Error when reading avro files in python

问题

I installed Apache Avro successfully in Python. Then I try to read Avro files into Python following the instruction below.

https://avro.apache.org/docs/1.8.1/gettingstartedpython.html

I have a bunch of Avros in a directory which has already been set as the right path in Python.
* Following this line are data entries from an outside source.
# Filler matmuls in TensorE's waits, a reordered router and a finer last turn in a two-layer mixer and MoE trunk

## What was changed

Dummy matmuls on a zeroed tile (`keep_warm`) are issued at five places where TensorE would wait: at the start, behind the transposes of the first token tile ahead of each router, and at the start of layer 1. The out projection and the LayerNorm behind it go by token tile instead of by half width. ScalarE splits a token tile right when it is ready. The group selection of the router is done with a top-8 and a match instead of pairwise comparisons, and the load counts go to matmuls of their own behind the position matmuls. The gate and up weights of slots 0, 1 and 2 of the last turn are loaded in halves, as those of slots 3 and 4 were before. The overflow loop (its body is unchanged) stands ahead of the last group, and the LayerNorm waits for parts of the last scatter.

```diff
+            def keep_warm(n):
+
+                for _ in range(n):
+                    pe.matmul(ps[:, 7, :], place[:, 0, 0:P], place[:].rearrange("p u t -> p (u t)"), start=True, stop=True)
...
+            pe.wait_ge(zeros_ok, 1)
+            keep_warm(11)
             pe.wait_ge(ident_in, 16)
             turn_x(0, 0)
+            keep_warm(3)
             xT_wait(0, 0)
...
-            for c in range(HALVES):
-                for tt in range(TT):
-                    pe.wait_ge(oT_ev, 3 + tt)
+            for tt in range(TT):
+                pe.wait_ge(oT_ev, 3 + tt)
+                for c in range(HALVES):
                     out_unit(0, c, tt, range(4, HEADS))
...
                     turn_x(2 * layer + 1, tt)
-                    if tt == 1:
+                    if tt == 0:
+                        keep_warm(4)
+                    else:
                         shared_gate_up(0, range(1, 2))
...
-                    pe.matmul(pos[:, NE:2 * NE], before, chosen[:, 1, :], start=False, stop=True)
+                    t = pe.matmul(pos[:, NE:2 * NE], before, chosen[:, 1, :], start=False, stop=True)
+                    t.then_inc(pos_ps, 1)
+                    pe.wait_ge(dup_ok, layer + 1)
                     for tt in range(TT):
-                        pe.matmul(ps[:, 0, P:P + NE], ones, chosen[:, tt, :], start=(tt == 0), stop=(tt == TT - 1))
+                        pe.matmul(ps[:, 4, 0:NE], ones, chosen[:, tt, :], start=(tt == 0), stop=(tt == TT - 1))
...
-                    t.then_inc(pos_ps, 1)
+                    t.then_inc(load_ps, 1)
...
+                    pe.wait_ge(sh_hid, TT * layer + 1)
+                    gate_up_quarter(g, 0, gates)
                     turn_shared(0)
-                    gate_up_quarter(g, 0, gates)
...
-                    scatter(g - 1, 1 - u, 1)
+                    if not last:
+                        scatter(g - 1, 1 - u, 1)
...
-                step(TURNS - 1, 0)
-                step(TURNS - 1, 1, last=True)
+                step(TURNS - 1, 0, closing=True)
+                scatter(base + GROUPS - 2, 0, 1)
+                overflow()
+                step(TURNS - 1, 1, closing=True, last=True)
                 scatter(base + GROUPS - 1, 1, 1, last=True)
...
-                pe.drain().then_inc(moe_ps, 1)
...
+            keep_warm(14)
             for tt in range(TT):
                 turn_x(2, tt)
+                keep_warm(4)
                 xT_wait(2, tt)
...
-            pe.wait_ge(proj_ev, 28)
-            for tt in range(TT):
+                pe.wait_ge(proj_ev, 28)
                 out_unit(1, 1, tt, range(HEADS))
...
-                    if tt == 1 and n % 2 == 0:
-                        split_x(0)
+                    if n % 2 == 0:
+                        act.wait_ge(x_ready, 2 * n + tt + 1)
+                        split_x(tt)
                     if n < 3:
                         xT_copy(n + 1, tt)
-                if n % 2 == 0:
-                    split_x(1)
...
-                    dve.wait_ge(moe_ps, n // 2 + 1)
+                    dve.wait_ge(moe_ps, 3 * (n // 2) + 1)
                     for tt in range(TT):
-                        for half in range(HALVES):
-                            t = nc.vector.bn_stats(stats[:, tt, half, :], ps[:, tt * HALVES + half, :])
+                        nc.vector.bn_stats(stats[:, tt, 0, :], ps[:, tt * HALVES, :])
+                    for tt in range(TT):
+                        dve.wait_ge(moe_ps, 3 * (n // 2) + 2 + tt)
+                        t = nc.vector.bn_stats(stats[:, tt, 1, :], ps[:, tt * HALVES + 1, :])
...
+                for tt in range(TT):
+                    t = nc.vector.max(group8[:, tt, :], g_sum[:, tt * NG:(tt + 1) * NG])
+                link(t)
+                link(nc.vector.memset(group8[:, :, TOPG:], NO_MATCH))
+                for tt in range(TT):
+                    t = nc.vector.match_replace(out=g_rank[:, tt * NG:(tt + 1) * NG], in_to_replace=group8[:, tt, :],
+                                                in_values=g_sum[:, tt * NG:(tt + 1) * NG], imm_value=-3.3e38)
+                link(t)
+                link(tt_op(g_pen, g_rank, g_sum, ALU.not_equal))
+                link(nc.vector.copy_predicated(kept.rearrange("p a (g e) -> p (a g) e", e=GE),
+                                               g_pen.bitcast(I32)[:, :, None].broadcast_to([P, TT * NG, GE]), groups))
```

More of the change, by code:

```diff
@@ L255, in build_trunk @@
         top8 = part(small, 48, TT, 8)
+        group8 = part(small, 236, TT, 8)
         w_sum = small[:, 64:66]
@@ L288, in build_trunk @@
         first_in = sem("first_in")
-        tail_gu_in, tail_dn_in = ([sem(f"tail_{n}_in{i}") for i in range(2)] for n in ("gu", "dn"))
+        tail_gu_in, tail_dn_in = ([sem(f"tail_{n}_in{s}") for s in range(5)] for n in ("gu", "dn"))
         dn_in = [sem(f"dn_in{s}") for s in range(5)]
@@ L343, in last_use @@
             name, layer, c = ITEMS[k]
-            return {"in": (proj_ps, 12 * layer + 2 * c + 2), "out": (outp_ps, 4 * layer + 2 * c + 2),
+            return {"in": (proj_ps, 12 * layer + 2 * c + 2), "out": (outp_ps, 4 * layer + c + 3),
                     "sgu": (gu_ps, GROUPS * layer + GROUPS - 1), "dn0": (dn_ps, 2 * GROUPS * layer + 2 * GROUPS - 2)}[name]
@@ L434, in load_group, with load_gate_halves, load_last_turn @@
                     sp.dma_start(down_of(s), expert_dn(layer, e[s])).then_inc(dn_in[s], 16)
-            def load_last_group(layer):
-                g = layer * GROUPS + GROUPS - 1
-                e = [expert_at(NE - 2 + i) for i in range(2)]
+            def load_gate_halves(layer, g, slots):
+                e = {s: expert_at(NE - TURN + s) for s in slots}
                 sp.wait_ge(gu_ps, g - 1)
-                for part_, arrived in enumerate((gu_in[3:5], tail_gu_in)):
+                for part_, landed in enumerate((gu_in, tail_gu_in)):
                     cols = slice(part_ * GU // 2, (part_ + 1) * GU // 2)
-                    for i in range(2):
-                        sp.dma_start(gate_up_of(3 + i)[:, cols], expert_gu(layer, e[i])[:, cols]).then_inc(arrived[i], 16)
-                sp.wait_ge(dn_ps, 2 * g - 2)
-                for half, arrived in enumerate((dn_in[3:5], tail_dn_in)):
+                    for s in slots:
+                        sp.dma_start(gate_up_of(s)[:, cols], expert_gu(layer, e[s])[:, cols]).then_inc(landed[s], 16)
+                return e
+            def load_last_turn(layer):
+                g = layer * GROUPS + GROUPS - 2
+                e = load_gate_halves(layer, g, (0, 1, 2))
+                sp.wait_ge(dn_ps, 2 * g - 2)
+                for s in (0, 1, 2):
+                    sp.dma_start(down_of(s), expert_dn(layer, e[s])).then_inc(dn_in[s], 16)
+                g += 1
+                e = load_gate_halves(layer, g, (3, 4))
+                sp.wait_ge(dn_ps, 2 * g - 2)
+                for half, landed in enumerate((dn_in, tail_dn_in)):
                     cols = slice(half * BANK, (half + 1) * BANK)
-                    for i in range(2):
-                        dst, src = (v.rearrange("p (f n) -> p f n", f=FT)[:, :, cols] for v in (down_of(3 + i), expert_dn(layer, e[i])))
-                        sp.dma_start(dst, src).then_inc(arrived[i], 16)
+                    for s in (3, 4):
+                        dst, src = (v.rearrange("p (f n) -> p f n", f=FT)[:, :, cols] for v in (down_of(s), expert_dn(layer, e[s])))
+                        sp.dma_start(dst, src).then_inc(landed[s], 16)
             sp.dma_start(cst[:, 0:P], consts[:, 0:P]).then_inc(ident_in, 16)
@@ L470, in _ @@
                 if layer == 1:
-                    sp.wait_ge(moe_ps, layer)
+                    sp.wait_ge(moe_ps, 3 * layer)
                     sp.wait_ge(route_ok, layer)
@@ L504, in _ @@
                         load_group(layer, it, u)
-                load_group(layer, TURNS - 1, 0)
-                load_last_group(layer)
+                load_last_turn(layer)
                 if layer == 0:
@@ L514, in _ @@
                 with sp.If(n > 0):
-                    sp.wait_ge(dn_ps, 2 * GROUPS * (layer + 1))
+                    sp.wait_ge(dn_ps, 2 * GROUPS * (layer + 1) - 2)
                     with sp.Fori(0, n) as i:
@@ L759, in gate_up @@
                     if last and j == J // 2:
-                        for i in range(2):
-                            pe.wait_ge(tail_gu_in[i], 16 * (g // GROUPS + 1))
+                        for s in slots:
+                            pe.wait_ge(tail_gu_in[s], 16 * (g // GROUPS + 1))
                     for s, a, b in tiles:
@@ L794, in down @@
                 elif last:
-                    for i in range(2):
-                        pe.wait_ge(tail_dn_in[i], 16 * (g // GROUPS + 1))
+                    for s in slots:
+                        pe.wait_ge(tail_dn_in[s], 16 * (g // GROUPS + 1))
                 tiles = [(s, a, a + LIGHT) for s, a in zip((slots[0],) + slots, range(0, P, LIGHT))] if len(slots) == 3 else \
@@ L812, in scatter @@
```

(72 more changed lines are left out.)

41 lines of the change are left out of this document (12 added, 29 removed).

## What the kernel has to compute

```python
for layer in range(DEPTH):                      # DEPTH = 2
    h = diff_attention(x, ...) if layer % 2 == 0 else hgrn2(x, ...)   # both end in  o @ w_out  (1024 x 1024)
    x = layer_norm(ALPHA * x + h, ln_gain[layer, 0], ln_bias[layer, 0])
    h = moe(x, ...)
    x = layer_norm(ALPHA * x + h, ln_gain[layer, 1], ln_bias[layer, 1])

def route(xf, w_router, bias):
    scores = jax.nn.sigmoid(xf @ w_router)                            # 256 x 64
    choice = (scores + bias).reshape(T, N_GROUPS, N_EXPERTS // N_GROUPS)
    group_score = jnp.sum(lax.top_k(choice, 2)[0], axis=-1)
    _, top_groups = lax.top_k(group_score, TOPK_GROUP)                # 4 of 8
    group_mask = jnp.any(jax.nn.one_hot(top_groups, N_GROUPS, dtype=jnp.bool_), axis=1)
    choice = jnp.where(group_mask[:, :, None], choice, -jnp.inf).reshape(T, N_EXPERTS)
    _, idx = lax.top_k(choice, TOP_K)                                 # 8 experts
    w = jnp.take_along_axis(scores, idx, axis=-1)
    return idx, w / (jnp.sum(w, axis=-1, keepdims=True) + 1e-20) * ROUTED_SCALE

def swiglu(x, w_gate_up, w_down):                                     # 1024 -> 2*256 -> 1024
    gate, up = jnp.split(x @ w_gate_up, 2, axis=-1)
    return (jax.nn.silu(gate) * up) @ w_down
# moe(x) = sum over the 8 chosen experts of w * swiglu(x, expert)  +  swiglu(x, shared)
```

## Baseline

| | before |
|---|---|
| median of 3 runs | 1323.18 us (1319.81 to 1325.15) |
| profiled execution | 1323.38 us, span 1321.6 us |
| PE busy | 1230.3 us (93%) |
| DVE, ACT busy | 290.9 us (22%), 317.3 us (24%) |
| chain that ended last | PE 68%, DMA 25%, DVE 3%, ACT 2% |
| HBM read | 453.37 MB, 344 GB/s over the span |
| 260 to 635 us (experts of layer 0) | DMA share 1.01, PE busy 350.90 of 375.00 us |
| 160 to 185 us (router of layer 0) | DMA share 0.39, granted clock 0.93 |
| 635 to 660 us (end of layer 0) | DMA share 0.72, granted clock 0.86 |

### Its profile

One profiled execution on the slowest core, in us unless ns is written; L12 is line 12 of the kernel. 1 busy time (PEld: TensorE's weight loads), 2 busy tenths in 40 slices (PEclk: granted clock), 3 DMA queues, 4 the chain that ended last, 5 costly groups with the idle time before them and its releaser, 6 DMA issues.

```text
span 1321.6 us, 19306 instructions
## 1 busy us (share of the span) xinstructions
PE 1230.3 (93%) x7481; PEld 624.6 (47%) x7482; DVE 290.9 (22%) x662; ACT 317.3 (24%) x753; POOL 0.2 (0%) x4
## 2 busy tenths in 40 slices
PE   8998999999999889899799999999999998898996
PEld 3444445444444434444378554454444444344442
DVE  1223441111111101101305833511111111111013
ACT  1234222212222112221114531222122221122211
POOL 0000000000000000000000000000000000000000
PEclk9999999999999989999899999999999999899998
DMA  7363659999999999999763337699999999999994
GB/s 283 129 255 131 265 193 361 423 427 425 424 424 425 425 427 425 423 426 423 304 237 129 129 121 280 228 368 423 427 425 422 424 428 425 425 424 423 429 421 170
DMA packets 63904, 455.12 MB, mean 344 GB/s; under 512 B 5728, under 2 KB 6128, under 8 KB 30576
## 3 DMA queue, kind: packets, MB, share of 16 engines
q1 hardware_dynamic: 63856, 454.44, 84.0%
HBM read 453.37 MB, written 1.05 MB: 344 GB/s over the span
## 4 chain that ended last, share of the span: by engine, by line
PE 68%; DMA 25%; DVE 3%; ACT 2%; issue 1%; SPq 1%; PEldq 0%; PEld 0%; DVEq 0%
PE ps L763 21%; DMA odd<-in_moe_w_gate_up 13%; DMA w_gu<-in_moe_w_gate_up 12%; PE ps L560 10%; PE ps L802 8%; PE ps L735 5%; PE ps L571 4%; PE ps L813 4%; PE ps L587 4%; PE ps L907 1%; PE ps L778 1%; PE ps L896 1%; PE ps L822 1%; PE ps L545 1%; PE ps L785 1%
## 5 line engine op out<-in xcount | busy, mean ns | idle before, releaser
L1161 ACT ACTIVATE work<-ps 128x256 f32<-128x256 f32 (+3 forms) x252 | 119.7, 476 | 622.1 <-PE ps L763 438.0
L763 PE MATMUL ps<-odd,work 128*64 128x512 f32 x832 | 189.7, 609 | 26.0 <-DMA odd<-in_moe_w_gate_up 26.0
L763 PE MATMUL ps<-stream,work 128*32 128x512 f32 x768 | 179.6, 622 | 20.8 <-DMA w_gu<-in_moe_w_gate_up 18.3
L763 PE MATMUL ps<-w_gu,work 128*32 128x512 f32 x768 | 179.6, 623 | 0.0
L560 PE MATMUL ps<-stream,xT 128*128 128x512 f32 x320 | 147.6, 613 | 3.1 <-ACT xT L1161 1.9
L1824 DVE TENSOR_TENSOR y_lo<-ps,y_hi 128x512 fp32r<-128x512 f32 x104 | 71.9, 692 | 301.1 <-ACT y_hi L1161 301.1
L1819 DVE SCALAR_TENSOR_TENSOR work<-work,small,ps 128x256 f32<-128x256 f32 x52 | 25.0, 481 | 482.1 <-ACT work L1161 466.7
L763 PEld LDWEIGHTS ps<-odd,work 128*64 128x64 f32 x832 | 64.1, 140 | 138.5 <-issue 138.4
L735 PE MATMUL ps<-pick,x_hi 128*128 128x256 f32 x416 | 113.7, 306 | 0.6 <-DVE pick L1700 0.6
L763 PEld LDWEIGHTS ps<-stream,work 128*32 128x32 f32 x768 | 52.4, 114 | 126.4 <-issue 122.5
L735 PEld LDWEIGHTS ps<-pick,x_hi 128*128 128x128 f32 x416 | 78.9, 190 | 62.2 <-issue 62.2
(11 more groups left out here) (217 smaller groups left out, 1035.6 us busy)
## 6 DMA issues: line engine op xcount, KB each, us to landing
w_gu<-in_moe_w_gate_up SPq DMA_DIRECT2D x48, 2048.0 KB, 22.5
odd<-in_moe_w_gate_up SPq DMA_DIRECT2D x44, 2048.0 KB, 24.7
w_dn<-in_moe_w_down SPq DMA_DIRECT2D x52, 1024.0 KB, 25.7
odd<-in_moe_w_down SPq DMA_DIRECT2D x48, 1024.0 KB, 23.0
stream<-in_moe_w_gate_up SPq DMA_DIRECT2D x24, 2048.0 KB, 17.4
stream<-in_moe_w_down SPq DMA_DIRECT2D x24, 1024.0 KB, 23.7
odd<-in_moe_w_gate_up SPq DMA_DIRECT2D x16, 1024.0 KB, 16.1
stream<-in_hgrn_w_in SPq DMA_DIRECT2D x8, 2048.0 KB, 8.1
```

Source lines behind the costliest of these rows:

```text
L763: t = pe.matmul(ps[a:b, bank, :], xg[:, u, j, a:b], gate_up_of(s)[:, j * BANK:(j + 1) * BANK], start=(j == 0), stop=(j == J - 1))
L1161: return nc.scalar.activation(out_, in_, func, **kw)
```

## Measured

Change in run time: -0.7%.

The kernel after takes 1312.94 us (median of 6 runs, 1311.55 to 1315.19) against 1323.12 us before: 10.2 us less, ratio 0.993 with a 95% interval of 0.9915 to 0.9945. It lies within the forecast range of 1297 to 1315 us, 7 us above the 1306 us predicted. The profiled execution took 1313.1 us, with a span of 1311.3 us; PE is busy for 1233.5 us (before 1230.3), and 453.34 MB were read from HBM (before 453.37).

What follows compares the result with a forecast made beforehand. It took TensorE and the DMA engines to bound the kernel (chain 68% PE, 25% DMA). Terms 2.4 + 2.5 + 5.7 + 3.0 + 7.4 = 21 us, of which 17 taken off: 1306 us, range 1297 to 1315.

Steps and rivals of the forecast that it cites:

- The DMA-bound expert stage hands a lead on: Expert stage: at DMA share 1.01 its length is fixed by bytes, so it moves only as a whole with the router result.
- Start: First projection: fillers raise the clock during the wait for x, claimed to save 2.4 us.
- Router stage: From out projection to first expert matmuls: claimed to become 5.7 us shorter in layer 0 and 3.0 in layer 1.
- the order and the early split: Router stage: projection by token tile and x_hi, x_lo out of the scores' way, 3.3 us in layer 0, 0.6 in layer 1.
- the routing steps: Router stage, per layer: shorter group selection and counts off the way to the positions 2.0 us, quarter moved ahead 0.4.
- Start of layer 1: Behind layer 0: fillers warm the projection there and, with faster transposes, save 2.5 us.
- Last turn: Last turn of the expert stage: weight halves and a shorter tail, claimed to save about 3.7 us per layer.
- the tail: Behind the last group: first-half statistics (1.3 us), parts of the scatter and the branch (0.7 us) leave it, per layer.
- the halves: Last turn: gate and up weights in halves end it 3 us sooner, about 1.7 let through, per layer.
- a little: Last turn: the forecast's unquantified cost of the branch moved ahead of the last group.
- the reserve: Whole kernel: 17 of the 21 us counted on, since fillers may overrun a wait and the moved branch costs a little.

Here is my code:

import avro.schema
from avro.datafile import DataFileReader, DataFileWriter
from avro.io import DatumReader, DatumWriter

reader = DataFileReader(open("part-00000-of-01733.avro", "r"), DatumReader())
for user in reader:
   print (user)
reader.close()

However it returns this error:

Traceback (most recent call last):
  File "I:\DJ data\read avro.py", line 5, in <module>
    reader = DataFileReader(open("part-00000-of-01733.avro", "r"), DatumReader())
  File "I:\Program Files\lib\site-packages\avro_python3-1.8.1-py3.5.egg\avro\datafile.py", line 349, in __init__
    self._read_header()
  File "I:\Program Files\lib\site-packages\avro_python3-1.8.1-py3.5.egg\avro\datafile.py", line 459, in _read_header
    META_SCHEMA, META_SCHEMA, self.raw_decoder)
  File "I:\Program Files\lib\site-packages\avro_python3-1.8.1-py3.5.egg\avro\io.py", line 525, in read_data
    return self.read_record(writer_schema, reader_schema, decoder)
  File "I:\Program Files\lib\site-packages\avro_python3-1.8.1-py3.5.egg \avro\io.py", line 725, in read_record
    field_val = self.read_data(field.type, readers_field.type, decoder)
  File "I:\Program Files\lib\site-packages\avro_python3-1.8.1-py3.5.egg\avro\io.py", line 515, in read_data
    return self.read_fixed(writer_schema, reader_schema, decoder)
  File "I:\Program Files\lib\site-packages\avro_python3-1.8.1-py3.5.egg\avro\io.py", line 568, in read_fixed
    return decoder.read(writer_schema.size)
  File "I:\Program Files\lib\site-packages\avro_python3-1.8.1-py3.5.egg\avro\io.py", line 170, in read
    input_bytes = self.reader.read(n)
  File "I:\Program Files\lib\encodings\cp1252.py", line 23, in decode
    return codecs.charmap_decode(input,self.errors,decoding_table)[0]
UnicodeDecodeError: 'charmap' codec can't decode byte 0x90 in position 863: character maps to <undefined>

I am indeed aware that in the example in the instruction, a schema is created first. But what is a avsc file? How shall I create it and the corresponding schema in my case? Ideally, I would like to read Avro files into Python and save it into csv format in the disk or dataframe/list type in Python for further analysis. I'm using Python 3 on Windows 7.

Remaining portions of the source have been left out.